EVO Payments (EVOP: $15/share midpoint of IPO price range), a global merchant acquirer and payment processor, will IPO on Wednesday, May 23. At a price range of $14 to $16 per share, the company plans to raise ~$210 million and has an expected market cap of ~$1.2 billion. At the midpoint of its price range, EVOP currently earns our Unattractive rating.

While it may not attract as much attention as tech IPOs such as Snap (SNAP) or Spotify (SPOT), one could argue its more important, as it provides a key piece of the global commerce and transaction puzzle.

This report aims to help investors sort through EVO Payments’ financial filings to understand the fundamentals and valuation of this IPO.

NOPAT Reveals Falling GAAP Earnings are Misleading

EVOP earns revenues by charging acquirer fees on each transaction processed on its network.
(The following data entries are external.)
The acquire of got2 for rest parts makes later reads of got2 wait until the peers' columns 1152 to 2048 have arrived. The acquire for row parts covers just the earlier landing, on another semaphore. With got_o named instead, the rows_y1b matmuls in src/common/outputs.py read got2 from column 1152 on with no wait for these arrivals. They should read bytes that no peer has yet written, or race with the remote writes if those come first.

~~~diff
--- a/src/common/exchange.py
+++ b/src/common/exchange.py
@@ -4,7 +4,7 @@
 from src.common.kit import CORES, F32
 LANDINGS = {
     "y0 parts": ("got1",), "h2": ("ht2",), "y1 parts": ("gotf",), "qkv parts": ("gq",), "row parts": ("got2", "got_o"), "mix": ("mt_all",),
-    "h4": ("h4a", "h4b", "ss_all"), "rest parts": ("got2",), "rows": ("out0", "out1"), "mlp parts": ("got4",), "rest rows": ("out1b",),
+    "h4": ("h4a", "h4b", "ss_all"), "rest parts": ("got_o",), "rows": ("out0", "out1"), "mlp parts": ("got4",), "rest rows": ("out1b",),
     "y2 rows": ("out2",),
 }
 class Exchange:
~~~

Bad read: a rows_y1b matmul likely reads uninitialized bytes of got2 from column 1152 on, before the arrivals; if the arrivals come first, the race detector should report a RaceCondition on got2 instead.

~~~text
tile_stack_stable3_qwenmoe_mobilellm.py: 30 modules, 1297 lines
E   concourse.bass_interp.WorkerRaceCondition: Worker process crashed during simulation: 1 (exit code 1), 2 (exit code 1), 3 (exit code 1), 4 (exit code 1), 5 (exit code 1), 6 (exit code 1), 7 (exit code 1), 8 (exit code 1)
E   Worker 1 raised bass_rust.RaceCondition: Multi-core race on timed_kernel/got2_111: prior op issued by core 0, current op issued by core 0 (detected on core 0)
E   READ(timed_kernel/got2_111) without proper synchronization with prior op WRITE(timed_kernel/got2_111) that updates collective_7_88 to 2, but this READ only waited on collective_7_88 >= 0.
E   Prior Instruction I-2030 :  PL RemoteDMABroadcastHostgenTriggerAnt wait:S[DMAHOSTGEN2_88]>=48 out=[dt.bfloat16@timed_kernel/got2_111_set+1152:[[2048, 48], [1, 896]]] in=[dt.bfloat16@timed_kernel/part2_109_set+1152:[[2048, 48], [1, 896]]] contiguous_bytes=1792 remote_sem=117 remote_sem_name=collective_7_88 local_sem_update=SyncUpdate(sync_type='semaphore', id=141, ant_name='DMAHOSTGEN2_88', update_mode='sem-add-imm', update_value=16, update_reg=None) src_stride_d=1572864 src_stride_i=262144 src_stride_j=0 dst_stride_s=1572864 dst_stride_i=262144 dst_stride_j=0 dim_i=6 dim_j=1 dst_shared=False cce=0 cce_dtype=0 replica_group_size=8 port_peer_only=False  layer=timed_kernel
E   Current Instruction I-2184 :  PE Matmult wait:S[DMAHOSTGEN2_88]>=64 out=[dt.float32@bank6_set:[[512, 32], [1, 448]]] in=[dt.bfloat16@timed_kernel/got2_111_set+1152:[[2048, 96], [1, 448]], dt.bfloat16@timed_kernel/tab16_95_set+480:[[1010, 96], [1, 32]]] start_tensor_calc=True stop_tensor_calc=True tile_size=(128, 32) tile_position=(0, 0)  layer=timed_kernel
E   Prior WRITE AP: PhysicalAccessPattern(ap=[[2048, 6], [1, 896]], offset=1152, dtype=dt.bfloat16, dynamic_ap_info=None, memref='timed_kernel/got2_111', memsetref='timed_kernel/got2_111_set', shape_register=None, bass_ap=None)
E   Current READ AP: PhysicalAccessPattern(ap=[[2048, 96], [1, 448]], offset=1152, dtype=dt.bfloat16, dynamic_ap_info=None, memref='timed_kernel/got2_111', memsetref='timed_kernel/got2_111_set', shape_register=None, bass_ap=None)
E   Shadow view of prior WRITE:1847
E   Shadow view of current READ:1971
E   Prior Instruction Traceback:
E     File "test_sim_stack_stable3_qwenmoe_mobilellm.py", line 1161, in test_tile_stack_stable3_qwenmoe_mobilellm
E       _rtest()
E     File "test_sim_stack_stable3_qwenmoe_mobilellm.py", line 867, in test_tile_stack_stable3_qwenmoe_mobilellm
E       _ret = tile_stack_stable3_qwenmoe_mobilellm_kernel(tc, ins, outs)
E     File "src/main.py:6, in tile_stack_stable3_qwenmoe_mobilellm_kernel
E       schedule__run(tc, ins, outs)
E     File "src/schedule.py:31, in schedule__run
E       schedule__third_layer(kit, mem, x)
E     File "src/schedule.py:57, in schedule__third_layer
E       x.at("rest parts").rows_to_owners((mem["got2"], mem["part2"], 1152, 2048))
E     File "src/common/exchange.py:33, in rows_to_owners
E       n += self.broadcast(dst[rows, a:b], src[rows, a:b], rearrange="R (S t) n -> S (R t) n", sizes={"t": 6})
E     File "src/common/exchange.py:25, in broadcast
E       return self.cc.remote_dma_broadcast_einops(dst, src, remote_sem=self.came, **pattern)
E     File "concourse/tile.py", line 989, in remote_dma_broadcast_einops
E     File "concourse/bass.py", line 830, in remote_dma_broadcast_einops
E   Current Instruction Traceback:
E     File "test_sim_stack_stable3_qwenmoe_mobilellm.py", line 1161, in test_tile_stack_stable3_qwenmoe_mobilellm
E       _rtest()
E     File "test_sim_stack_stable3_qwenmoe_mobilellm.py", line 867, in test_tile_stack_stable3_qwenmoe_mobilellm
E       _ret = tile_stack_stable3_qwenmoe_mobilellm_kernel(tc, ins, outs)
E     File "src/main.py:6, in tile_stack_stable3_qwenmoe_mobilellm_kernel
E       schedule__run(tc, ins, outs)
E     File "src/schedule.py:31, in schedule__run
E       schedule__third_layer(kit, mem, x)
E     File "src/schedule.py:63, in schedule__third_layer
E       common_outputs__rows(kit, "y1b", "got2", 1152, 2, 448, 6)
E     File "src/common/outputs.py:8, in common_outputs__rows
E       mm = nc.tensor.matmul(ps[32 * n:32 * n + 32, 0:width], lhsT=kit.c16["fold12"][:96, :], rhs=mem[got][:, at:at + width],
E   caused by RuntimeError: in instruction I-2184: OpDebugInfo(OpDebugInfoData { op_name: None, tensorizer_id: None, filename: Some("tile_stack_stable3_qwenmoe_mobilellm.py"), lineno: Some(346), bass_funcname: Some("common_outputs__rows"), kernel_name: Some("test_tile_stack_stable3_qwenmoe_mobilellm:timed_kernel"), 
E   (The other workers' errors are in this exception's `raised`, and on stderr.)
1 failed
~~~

The company notes it processes more than 900 million transactions in North America and 1.7 billion transactions in Europe annually.

At first glance, EVOP had a rough 2017. GAAP net income declined from $48 million in 2016 to -$40 million in 2017. However, Figure 1 shows that after-tax operating profit (NOPAT) actually increased from $34 million to $40 million in 2017, or 29% year-over-year.

Figure 1: EVOP GAAP Net Income and NOPAT Since 2016

Sources: New Constructs, LLC and company filings

Non-operating items significantly overstated EVOP’s reported profitability in 2016 and when they were not present in 2017, EVOP’s profitability showed the large decline noted above. In 2016, EVOP’s reported profits included $72.4 million in proceeds from the sale of its membership interest in Visa Europe, which was included in Other Income on the income statement. We remove this non-operating income when calculating NOPAT to get at the true recurring profits of the business.

In 2017 the Robo-Analyst[1] uncovered other smaller non-operating expenses, such as:

With only two years of history, it’s hard to draw any firm conclusions about the long-term trend in profitability for EVOP, but our adjustments show that true profits increased in 2017 despite GAAP net income’s large decline.

EVOP is Overvalued Compared to Peers

Numerous case studies show that getting ROIC right[2] is an important part of making smart investments. Ernst & Young recently published a white paper that proves the material superiority of our forensic accounting research and measure of ROIC. The technology that enables this research is featured by Harvard Business School.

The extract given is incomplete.